К певуче сказанному он изящно делал следующие ходы, как карту за картой, замок за замком выкладывал рекламные образцы завалишинских изделий.

— Вот, изволите ли видеть, этот никелированный красавчик неожиданно можно открыть при левом повороте ключа... А этот, двухскважинный, не разгадать и вам, королю замочных совершенств.

Продолжая показывать нарядные диковины, Щульжин видел, как ожесточается Гранилин с каждым появлением из ящика письменного стола на его зеленом сукне нового замка, превосходящего по внешности и выдумке устройства своего предшественника.

Упиваясь игрой, Шульжин показал последний, «стреляющий» замок. Гранилин ударил по письменному столу рыже-мохнатым кулачищем так, что подскочил графин с водой.

— Убью!

— Кого, Кузьма Тарасович?

— Обоих... И Кузьму... И Платошку... Это же мои замки! Мой Кузьма скандибоберил их на моем заводе...

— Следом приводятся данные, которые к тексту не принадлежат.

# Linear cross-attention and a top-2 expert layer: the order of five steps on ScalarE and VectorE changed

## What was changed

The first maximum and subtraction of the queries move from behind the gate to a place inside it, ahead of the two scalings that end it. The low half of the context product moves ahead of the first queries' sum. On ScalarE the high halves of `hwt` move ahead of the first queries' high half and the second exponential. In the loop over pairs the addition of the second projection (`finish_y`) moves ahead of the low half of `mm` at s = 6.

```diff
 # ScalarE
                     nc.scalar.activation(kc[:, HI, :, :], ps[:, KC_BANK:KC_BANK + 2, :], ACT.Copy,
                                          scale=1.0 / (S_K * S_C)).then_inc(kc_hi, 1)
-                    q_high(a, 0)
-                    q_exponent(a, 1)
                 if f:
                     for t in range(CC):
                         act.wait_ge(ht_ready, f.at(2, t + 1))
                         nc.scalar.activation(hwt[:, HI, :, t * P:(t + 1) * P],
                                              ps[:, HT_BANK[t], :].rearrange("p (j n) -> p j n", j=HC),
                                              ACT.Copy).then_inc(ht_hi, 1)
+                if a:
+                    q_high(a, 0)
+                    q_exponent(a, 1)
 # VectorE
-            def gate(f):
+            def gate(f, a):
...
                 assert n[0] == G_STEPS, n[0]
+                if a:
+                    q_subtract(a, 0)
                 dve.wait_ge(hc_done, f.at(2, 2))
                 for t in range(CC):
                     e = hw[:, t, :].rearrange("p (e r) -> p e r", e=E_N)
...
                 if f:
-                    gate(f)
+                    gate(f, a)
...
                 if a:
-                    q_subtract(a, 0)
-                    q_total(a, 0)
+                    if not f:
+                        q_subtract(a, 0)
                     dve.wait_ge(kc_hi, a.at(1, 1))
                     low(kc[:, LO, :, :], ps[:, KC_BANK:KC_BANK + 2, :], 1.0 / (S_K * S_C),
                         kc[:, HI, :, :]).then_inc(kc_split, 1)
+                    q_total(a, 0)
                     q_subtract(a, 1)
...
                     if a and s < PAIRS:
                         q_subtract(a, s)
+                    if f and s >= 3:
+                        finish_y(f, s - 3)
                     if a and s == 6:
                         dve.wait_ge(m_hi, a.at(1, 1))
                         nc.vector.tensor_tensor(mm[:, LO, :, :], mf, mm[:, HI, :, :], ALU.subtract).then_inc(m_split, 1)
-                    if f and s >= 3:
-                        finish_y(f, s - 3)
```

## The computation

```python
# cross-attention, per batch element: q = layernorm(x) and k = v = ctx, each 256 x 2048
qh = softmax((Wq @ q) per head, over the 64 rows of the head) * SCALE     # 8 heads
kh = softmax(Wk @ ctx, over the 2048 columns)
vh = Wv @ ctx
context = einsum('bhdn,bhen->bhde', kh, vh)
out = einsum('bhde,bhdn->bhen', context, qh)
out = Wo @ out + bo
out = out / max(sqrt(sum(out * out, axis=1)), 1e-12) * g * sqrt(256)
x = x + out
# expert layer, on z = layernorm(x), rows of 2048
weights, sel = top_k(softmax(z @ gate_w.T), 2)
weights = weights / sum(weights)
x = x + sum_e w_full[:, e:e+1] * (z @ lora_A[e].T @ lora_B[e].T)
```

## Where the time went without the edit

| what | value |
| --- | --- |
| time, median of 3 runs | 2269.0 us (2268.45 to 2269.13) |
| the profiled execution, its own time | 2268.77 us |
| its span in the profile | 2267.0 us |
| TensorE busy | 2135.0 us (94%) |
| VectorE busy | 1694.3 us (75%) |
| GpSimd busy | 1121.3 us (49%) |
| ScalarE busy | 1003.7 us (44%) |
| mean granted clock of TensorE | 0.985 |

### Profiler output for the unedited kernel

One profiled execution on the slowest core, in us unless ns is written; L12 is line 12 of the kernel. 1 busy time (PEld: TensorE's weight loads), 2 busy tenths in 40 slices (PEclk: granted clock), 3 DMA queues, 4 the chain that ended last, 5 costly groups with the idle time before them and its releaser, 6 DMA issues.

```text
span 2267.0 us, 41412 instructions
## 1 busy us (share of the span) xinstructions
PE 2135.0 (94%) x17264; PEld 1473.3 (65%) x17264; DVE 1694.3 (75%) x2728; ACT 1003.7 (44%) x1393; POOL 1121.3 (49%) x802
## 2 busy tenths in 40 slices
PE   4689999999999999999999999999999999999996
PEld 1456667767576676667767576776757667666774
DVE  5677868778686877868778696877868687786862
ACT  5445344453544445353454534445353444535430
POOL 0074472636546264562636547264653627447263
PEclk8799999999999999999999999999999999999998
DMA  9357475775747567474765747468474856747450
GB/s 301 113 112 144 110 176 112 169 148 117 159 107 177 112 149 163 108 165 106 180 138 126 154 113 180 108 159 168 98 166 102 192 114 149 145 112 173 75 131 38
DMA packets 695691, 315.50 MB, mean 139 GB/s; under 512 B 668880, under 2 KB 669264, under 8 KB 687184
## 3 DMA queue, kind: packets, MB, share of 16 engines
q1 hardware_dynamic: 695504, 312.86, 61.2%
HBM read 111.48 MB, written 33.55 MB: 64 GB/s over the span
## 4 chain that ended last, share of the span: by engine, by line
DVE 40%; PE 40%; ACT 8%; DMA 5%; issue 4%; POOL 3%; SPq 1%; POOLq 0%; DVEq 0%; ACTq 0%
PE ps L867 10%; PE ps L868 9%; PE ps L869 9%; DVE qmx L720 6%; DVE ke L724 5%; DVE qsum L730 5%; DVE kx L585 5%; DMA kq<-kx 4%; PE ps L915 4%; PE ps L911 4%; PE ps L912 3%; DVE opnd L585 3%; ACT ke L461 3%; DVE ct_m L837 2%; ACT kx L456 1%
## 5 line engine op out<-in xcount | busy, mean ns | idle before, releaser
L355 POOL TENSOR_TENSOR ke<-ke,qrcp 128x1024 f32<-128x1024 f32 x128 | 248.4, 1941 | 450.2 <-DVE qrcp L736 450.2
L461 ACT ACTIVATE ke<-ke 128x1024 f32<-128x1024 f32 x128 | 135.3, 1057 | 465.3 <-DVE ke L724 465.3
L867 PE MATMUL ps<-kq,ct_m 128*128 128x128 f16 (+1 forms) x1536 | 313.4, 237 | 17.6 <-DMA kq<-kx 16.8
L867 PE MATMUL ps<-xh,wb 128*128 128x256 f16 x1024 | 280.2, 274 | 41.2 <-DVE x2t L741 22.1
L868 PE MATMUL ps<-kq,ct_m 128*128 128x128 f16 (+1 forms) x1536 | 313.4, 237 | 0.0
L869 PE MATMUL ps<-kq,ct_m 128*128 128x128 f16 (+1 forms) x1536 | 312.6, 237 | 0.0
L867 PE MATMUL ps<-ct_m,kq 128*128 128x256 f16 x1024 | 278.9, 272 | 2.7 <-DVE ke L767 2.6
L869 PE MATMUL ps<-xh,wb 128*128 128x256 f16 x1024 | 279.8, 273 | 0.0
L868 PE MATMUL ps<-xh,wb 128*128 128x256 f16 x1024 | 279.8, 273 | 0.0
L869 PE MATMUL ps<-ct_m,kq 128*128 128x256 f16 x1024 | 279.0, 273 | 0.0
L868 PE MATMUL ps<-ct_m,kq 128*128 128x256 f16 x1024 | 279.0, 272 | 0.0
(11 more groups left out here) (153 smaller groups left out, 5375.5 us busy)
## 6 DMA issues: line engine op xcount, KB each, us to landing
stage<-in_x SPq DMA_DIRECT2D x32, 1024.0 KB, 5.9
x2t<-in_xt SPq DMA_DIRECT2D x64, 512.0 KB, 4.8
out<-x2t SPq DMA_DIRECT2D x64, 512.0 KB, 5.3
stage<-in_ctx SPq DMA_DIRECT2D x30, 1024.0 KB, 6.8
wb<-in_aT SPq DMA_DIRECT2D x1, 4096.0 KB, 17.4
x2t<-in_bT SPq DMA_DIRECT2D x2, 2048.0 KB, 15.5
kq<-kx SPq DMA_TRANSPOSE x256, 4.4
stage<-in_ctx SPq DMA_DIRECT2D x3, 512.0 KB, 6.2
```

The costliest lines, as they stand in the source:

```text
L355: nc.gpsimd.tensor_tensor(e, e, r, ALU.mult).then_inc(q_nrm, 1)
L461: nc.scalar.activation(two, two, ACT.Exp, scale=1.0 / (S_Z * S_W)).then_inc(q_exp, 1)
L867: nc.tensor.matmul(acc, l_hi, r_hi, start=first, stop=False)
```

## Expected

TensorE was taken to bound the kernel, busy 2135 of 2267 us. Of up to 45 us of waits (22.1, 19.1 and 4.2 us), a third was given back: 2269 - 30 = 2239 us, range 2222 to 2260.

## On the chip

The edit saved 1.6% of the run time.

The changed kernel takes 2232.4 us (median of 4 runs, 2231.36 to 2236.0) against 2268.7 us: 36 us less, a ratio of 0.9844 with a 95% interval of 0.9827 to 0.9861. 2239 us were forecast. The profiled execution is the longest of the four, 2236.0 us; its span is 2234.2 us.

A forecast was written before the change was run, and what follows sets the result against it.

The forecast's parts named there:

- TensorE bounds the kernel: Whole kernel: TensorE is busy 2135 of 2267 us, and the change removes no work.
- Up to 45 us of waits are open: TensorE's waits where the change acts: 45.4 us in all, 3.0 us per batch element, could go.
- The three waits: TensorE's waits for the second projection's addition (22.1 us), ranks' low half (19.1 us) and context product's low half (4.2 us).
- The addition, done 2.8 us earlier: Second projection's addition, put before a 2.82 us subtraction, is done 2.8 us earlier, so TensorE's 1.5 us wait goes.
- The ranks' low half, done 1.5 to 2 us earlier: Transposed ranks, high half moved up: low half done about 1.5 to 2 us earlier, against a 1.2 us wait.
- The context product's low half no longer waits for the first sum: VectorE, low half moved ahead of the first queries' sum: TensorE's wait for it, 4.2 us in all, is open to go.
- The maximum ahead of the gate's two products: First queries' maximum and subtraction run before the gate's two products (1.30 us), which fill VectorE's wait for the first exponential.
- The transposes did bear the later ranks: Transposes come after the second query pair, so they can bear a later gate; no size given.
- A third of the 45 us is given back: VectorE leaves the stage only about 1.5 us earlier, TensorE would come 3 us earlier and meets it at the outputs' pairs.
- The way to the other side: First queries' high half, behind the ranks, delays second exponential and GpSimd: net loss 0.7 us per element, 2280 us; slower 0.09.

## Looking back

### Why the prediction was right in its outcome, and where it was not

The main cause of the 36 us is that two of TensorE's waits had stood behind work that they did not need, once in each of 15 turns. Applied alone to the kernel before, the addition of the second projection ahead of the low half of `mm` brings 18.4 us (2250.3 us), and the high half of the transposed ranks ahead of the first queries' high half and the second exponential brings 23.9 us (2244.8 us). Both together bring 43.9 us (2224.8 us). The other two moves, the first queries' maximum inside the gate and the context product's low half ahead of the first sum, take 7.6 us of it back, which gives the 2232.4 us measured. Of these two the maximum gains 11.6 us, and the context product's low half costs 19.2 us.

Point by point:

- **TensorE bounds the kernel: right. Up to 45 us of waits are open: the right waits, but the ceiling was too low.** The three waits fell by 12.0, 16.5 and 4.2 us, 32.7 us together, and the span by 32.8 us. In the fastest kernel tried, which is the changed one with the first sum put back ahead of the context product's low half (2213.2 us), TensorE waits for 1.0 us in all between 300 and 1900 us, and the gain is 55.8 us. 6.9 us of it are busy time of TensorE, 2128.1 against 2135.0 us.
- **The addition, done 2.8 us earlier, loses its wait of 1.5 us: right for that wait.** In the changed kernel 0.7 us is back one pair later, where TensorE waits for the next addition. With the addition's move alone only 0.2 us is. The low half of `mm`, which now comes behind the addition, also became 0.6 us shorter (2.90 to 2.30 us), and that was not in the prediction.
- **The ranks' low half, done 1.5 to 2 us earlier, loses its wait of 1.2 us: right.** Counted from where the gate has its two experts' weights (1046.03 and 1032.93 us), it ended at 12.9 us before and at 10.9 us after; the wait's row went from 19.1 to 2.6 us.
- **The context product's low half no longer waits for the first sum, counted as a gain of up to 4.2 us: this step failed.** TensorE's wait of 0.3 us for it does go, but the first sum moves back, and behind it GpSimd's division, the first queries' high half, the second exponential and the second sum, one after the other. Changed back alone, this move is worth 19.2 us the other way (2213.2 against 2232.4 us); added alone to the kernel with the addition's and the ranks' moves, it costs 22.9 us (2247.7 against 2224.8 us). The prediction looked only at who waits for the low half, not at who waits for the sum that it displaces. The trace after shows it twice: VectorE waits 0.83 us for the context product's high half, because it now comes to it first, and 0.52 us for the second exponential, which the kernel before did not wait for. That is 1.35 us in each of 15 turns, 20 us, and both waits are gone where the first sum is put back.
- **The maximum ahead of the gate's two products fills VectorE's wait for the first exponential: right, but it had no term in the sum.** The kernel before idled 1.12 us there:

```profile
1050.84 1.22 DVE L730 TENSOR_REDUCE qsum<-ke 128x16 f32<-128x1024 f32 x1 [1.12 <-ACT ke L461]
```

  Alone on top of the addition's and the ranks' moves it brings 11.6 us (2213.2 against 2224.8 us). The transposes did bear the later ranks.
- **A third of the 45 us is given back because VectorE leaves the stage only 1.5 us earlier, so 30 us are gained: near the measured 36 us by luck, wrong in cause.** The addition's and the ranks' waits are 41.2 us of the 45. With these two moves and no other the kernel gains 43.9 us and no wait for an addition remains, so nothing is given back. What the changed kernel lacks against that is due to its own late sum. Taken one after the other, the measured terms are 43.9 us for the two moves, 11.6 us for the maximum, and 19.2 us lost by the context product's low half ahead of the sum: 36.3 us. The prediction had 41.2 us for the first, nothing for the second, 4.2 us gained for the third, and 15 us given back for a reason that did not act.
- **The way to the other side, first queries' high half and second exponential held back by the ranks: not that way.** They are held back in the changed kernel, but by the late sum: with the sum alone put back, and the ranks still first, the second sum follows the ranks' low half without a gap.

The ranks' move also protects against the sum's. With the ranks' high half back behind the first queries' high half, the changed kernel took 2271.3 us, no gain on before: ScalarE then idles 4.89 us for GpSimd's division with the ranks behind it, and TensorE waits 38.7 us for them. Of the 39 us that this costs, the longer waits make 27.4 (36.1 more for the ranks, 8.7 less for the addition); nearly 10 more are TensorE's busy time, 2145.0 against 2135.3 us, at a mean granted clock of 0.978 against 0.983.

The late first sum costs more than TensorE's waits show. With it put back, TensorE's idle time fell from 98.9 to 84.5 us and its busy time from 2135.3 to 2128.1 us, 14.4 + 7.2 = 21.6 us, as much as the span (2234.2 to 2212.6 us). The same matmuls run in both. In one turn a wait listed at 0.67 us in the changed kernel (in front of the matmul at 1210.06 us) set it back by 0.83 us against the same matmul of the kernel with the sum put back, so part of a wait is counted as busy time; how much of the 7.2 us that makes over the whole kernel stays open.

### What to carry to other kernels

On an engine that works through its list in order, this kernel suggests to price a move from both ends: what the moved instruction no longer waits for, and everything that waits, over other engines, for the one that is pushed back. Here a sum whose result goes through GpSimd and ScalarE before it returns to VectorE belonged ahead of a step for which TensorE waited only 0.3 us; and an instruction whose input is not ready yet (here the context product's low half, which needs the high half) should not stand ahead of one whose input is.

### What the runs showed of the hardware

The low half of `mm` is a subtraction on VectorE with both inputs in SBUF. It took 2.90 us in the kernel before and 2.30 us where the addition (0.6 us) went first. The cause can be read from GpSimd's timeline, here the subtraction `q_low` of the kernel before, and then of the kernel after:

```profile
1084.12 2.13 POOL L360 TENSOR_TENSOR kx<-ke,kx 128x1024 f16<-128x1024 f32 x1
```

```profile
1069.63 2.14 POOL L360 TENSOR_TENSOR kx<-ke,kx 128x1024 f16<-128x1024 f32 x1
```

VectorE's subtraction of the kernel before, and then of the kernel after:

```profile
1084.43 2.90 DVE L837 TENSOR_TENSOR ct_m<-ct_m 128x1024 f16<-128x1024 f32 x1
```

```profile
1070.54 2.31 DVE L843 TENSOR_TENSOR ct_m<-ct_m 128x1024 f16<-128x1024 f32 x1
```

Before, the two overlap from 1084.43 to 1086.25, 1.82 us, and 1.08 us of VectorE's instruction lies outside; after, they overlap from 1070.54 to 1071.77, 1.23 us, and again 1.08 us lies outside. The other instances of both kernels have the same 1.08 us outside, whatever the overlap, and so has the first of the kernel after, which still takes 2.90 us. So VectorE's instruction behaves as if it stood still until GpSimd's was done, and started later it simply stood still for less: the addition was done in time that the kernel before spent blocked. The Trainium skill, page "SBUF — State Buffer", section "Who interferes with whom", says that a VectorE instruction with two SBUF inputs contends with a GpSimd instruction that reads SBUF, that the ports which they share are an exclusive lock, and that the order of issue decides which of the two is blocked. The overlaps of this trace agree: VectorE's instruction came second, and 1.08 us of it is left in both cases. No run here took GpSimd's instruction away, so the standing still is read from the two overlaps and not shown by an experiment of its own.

— Ай-ай-ай! — зажав голову руками, сокрушался, возмущаясь, Феофан Григорьевич Шульжин. — Какой бесстыдный акт соседского злодейства!

— Убью! — снова возопил Кузьма Гранилин, вцепившись пятернями в свои огненно-красные волосы, готовые воспламениться.

— Зачем же убивать их, да еще самому? — подбросил Шульжин далеко пошедшую, как мы знаем, мысль. — Пока попробуйте сделать это же бескровно. Вот вам замки, Кузьма Тарасович. Дарю! Делайте их сами. Кузьма же «скандибоберил» их на вашем заводе, а вы, дружок, перескандибоберьте их в лучшем и более дешевом виде.

Гранилин понимал, что такой заворожительной «товарности» ему не добиться, но все же сгреб рекламные замки и, разложив их по карманам, помчался в Шальву возвращать к себе на завод Кузьму Завалишина.

— Я его под конвоем за волосы приволоку, — убеждал он не столько Шульжина, сколько себя. — Пристав у меня не вылезает из-за стола, и я его не толичко деньгами, но и прихохотками своими оделяю. Нравствуете это, Феофан Григорьевич, или нет?